Description of Capital Stock, page 42
8. | Your description of Class P Common Stock indicates that holders “are entitled to a number of votes per share equal to the number of Common Stock Equivalents held by them…Each holder of Class P Common Stock will be deemed to hold a number of Common Stock Equivalents equal to the number of shares of Class P Common Stock held by such holder.” This appears to indicate that each holder of Class P Common Stock is entitled to one vote per share of Class P Common Stock held. Additionally, your earlier disclosure appears to indicate that holders of Class P Common Stock are only permitted to own one share of Common Stock. If this is accurate, please revise to clarify that each holder is entitled to one vote. Alternatively, please provide further explanation. |
CCHN respectfully acknowledges the Staff’s comment and confirms the Staff’s understanding that, as specified on page 4 of the Offering Statement, each holder of Class P Common Stock is entitled to one vote per share. CCHN also respectfully advises the Staff that, as disclosed on page 11 of the Offering Statement, subscribers who purchase shares of Class P Common Stock in the Private Placement, unlike subscribers who purchase shares of Class P Common Stock in this Offering, may purchase more than one share. Subscribers who purchase shares of Class P Common Stock in this Offering are limited to one share each. CCHN further advises the Staff that throughout the Offering Statement, references to “Class P Common Stock” apply to all holders of Class P Common Stock, whereas references to “Provider Shares” and the holders thereof refer to shares of Class P Common Stock sold in this Offering and the holders thereof. While it will always be the case that holders of Provider Shares will be entitled to one vote, other holders of Class P Common Stock may be entitled to more than one vote. In response to the Staff’s comment, CCHN has added a clarification to the description of capital stock disclosure on page 43 of the Offering Statement and to the summary disclosure on page 4 of the Offering Statement to indicate that each holder of a Provider Share will be entitled to only one vote, whereas Private Placement investors, who are permitted to purchase more than one share, are entitled to the number of votes equal to the number of shares held by such holders.

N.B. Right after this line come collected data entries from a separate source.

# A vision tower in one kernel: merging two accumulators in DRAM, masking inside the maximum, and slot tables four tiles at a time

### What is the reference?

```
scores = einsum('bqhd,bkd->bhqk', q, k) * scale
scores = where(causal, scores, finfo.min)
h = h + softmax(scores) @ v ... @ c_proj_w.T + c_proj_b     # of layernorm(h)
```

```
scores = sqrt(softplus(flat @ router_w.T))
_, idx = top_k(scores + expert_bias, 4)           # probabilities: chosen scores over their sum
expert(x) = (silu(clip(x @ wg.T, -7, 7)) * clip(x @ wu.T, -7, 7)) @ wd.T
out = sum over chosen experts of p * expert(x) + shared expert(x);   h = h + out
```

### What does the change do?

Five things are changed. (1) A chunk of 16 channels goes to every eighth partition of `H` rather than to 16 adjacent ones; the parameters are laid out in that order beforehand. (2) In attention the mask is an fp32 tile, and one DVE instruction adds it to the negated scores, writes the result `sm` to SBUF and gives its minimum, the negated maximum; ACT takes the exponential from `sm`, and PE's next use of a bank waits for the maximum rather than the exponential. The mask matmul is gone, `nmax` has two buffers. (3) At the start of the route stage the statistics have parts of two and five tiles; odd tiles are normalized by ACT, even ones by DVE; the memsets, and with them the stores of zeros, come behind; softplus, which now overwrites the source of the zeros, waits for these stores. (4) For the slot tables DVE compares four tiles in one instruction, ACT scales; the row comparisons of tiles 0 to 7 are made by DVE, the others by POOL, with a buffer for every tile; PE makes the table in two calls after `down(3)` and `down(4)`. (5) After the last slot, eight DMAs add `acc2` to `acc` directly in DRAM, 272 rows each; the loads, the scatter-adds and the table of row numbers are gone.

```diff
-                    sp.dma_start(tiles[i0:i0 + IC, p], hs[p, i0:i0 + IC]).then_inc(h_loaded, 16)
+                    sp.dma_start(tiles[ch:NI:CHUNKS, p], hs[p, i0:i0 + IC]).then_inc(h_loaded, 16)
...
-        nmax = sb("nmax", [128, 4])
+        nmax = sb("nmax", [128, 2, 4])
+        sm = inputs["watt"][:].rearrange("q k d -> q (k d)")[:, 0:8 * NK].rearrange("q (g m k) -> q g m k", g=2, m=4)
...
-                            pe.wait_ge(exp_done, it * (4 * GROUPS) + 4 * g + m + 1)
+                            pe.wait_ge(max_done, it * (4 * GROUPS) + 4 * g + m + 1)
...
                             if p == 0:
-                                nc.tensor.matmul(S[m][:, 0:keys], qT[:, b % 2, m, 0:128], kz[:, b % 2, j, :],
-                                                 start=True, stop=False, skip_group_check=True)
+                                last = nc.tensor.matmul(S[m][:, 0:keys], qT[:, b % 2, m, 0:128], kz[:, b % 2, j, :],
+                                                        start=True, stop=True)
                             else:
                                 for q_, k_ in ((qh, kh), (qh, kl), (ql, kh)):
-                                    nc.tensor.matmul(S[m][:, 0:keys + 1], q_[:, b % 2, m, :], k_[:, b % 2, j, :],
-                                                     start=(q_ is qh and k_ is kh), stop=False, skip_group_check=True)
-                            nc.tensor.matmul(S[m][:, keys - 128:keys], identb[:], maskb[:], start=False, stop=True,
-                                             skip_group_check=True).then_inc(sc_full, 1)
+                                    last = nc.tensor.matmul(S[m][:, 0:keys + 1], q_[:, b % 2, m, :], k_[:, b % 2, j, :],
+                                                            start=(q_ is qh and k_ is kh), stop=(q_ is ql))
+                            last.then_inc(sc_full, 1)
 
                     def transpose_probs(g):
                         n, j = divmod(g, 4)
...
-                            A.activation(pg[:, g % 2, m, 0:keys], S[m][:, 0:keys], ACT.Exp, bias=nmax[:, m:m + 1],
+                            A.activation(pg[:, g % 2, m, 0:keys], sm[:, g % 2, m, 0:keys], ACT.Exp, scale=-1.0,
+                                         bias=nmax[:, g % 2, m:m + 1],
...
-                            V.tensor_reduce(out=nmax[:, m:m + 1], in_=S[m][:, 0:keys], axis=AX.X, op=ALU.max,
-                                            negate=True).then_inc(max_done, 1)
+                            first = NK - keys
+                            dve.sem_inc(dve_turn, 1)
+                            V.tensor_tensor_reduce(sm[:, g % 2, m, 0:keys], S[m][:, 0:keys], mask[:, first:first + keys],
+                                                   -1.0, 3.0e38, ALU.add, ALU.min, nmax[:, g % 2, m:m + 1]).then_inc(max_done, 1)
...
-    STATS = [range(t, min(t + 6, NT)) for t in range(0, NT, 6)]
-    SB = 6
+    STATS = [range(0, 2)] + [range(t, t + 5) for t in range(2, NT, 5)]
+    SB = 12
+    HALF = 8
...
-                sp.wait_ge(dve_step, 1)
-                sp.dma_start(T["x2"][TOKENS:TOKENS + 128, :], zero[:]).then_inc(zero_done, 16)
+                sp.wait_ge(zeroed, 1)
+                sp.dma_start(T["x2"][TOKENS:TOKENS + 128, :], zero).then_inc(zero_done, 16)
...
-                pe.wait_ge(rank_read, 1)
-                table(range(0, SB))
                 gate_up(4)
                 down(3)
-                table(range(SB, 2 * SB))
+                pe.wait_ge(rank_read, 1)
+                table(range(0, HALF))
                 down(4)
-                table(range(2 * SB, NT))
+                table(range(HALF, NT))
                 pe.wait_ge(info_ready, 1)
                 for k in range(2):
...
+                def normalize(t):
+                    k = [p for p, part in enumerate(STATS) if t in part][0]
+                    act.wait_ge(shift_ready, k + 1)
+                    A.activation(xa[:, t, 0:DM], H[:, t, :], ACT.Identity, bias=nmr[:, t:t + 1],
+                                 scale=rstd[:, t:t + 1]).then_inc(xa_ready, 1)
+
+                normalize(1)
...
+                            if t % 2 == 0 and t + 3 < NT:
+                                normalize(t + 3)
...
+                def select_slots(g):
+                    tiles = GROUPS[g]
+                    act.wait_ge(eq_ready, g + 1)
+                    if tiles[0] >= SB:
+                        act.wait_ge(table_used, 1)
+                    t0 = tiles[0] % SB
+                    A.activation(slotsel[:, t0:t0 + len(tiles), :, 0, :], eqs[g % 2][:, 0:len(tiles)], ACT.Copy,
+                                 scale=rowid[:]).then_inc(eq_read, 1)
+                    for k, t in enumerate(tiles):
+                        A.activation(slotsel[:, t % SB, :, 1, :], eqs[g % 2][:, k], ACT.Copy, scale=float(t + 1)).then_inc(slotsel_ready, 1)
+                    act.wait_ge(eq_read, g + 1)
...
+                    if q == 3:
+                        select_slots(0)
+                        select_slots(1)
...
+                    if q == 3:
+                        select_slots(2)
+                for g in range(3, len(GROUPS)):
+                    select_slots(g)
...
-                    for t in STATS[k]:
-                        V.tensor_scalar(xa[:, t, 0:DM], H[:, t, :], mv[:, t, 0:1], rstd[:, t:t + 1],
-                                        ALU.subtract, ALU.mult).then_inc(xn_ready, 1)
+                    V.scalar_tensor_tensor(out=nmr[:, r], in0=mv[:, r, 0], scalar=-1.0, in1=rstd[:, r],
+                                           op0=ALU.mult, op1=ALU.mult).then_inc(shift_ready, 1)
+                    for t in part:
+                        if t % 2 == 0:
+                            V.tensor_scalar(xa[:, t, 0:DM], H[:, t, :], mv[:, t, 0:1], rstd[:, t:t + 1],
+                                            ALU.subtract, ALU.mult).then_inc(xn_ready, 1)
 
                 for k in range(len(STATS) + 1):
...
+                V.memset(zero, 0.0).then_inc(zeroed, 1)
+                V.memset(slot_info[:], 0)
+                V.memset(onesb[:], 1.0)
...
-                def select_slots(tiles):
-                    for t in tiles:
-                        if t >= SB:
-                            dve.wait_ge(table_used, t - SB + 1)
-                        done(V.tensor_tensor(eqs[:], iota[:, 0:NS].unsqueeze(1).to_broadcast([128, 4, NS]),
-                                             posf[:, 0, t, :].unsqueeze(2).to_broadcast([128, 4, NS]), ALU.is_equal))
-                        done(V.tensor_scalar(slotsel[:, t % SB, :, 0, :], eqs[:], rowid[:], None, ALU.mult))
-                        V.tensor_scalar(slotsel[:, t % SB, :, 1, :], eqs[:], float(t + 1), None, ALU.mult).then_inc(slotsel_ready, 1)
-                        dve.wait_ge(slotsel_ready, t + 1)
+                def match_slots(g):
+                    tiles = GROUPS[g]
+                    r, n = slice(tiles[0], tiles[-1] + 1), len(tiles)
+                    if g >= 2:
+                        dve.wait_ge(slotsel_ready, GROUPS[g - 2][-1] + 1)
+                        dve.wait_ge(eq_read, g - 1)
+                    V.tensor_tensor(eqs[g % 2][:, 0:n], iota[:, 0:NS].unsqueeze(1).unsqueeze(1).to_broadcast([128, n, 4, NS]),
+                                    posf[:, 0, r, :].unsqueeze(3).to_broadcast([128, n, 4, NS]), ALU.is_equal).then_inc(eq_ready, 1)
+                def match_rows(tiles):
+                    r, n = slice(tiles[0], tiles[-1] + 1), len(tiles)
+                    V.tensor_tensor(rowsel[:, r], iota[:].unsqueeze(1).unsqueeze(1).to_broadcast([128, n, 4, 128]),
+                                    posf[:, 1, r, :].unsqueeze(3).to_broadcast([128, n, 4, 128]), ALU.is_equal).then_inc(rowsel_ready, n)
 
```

Securities and Exchange Commission
November 13, 2017
Page 4
We hope that the foregoing responses, including the revisions to the Offering Statement set forth in Amendment No. 2, are responsive to the Staff’s comments. If you should have any questions regarding this letter or require any further information, please call the undersigned at (919) 821-6714 or Amy S. Wallace of our offices at (919) 821-6706.
Sincerely yours,
SMITH, ANDERSON, BLOUNT, DORSETT, MITCHELL & JERNIGAN, L.L.P.
By: /s/ Margaret N. Rosenfeld Margaret N. Rosenfeld |
cc: | Securities and Exchange Commission |
Chris Edwards
Jacob Luxenburg
Kevin Vaughn
Carolina Complete Health Network, Inc.
Vincent T. Morgus
Jeffrey W. Runge, MD
Smith, Anderson, Blount, Dorsett, Mitchell & Jernigan, L.L.P.